- _Your task_: Below are the records; give again exactly the line with "- The size of", the line with "size too large.**", and each line that lies between them, and nothing besides.

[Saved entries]
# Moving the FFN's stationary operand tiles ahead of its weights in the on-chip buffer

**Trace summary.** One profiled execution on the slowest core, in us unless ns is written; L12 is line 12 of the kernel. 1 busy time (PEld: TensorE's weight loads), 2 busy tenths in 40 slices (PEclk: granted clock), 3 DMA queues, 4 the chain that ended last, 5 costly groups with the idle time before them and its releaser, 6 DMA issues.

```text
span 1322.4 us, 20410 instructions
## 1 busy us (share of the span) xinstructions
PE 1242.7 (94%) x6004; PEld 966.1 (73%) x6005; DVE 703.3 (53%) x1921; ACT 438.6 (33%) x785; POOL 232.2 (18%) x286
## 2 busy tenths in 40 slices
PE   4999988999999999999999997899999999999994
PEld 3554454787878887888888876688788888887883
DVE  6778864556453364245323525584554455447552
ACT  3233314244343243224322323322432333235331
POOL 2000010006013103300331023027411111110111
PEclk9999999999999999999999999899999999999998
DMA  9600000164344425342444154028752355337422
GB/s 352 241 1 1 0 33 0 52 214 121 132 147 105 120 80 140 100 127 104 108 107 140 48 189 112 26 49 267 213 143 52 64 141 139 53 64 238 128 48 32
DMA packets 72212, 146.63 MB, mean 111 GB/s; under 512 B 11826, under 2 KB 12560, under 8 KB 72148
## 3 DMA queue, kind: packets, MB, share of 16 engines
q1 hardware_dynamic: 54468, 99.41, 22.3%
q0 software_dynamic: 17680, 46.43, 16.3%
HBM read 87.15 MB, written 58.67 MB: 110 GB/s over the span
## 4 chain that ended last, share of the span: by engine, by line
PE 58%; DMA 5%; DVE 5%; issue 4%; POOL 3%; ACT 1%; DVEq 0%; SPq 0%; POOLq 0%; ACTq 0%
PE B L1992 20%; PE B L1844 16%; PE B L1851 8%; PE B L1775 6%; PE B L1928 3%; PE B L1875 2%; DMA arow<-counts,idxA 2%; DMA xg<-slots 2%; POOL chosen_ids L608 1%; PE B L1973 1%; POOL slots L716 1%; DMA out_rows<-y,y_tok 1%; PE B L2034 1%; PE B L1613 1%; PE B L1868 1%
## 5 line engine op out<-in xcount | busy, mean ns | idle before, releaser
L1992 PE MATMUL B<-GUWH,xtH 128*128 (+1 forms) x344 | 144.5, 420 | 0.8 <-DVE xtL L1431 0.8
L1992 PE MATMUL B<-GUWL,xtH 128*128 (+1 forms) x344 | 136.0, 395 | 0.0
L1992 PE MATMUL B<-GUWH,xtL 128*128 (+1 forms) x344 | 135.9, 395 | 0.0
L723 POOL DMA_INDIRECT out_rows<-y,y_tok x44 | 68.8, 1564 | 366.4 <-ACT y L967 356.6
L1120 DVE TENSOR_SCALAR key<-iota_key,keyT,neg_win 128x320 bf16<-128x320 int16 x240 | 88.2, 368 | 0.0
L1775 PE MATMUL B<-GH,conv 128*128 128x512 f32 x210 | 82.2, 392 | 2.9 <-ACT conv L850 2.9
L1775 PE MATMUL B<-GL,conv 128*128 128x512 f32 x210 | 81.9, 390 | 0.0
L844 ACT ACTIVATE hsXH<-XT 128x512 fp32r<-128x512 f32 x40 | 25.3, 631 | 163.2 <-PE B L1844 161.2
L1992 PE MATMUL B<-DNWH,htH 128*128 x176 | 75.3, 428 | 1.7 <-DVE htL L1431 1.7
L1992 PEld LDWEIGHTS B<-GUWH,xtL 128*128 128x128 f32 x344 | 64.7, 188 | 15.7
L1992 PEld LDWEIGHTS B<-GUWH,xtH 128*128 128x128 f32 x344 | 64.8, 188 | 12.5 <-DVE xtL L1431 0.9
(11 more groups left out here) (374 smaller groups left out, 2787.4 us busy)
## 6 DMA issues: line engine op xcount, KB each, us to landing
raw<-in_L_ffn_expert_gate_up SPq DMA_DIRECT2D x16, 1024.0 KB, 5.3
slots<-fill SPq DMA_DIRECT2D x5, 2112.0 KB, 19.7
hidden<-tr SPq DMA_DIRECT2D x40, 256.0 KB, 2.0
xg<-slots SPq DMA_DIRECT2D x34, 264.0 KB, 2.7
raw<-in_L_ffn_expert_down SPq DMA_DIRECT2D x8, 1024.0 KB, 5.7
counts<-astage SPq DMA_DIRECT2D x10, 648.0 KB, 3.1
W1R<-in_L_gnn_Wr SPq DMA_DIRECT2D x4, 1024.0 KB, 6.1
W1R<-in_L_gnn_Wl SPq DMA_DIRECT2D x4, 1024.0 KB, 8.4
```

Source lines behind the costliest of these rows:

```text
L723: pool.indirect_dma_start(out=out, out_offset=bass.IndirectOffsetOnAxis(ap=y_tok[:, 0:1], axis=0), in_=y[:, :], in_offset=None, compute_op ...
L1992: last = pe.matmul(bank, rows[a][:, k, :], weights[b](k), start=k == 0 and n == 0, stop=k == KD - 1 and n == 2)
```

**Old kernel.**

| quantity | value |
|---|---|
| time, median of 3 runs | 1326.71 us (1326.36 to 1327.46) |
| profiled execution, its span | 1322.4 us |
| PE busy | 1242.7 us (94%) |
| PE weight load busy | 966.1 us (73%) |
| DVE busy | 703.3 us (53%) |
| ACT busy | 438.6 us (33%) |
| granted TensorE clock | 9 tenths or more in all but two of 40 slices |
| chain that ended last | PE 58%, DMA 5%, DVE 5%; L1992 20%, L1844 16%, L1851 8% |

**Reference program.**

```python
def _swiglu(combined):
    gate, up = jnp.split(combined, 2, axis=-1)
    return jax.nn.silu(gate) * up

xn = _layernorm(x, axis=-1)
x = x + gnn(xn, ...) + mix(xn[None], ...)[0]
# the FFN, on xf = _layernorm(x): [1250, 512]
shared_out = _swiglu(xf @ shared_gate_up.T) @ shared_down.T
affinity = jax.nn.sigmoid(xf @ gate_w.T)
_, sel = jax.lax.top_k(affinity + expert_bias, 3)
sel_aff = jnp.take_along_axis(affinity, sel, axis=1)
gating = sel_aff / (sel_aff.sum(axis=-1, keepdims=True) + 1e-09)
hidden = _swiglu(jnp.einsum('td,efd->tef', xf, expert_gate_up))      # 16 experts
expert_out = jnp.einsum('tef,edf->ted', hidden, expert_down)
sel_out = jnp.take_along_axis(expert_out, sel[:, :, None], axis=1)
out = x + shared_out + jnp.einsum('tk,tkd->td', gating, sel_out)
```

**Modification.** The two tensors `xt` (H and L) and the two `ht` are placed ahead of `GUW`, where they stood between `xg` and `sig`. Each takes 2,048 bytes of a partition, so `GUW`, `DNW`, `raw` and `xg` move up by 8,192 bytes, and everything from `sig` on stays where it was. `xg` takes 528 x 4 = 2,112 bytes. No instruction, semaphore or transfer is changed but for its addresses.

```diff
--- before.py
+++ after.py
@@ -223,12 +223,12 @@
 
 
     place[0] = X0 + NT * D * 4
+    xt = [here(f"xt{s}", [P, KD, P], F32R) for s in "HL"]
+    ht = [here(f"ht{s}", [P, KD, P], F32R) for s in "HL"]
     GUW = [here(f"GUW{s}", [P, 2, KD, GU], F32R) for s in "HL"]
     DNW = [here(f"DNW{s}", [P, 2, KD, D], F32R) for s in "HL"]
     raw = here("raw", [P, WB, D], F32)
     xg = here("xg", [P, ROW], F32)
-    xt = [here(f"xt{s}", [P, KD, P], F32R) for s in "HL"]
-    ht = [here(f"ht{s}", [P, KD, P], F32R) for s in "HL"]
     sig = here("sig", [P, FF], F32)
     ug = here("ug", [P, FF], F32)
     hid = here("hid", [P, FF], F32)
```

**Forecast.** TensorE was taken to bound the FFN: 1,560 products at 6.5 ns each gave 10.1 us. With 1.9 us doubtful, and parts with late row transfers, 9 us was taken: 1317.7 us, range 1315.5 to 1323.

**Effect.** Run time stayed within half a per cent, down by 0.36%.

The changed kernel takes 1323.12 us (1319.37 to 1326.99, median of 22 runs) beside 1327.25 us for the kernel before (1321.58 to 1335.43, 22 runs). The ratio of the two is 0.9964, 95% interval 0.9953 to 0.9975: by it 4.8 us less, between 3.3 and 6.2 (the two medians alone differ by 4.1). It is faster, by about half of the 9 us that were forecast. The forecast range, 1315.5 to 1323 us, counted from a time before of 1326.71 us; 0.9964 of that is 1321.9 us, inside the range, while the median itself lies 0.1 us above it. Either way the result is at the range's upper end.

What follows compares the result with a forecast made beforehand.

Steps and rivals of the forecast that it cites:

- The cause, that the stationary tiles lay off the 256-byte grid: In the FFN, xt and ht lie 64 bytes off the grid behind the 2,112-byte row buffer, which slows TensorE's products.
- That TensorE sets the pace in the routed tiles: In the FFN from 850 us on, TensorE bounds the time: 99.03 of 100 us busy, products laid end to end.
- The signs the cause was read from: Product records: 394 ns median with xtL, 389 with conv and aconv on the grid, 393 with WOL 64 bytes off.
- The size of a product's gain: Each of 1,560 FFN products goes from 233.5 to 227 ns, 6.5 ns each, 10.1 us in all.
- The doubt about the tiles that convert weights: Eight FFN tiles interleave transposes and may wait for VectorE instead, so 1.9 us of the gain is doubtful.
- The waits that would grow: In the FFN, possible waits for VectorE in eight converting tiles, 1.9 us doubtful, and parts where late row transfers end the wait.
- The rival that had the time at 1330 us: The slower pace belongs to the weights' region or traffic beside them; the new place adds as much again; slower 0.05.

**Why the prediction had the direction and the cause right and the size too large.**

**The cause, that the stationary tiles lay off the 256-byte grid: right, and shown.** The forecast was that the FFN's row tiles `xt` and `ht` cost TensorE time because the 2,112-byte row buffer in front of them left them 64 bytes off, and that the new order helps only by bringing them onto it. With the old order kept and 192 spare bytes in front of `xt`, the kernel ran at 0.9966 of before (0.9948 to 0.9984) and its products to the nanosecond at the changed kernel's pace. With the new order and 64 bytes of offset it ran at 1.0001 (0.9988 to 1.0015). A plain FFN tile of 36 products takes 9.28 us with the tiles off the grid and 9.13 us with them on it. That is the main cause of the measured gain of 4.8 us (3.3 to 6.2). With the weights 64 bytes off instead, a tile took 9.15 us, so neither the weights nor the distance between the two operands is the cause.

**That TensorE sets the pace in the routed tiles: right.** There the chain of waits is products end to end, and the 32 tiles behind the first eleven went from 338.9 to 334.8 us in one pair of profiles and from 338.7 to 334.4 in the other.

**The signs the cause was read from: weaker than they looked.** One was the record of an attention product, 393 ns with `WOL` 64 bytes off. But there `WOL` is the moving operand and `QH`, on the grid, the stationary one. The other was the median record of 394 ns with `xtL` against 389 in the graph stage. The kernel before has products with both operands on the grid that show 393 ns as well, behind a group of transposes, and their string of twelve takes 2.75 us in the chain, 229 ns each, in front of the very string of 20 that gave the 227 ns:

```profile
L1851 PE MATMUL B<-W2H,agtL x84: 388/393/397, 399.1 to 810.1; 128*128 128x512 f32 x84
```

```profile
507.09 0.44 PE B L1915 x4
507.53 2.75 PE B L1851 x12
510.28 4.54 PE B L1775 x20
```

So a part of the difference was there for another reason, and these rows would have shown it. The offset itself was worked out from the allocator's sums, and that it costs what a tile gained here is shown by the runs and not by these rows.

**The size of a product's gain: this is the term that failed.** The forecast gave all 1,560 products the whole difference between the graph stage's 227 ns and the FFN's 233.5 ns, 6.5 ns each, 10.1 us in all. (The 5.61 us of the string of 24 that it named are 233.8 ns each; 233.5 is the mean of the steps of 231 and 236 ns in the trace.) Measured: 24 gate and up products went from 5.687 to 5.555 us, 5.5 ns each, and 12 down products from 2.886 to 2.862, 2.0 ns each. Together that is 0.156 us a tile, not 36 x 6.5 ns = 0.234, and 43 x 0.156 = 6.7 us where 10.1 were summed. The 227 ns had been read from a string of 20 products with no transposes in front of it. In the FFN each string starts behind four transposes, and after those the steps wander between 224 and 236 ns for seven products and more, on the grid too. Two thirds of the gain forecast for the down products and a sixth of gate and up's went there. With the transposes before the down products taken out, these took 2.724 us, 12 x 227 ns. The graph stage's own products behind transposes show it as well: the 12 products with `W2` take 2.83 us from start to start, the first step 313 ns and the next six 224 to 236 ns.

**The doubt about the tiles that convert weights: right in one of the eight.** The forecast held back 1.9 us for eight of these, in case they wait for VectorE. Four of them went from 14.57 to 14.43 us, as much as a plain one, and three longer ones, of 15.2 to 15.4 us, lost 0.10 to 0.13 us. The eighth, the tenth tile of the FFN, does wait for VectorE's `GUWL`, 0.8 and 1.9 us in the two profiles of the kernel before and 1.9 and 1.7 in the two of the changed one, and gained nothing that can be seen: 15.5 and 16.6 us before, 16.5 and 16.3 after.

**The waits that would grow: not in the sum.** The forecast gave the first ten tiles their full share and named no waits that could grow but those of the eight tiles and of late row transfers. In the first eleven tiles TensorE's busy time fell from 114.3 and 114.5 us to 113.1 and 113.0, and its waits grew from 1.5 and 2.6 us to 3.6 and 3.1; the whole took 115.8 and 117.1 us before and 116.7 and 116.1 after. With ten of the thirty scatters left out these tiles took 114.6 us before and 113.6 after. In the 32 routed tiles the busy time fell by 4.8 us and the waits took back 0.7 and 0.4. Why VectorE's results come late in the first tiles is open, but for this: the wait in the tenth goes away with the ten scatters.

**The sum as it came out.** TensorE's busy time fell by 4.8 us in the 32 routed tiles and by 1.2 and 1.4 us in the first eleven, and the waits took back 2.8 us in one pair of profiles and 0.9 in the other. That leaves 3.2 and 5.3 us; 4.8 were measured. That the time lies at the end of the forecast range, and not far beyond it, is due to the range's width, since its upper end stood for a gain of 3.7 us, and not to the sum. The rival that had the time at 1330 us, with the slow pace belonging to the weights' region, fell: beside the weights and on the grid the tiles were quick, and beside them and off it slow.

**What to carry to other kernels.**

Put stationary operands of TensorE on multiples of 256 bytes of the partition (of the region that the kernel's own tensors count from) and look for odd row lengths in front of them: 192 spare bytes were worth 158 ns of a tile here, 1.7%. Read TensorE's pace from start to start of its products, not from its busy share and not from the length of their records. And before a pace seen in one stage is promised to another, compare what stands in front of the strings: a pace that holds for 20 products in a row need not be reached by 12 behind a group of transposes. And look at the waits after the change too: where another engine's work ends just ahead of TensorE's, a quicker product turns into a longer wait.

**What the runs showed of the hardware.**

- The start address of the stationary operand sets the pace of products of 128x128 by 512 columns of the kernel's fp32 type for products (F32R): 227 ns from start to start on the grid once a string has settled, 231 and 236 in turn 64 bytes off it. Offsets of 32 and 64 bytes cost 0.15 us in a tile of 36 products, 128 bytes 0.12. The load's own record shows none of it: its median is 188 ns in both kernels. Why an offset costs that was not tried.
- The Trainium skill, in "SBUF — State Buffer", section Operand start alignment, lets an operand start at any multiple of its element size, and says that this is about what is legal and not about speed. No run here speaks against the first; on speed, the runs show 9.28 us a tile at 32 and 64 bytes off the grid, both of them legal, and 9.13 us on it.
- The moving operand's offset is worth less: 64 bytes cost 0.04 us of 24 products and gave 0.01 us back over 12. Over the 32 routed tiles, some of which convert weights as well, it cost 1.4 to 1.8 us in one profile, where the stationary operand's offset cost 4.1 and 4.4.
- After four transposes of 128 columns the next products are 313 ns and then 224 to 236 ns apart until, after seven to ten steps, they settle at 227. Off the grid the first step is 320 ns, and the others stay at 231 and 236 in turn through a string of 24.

- _Exercise answer_:
- The size of a product's gain: Each of 1,560 FFN products goes from 233.5 to 227 ns, 6.5 ns each, 10.1 us in all.
- The doubt about the tiles that convert weights: Eight FFN tiles interleave transposes and may wait for VectorE instead, so 1.9 us of the gain is doubtful.
- The waits that would grow: In the FFN, possible waits for VectorE in eight converting tiles, 1.9 us doubtful, and parts where late row transfers end the wait.
- The rival that had the time at 1330 us: The slower pace belongs to the weights' region or traffic beside them; the new place adds as much again; slower 0.05.

**Why the prediction had the direction and the cause right and the size too large.**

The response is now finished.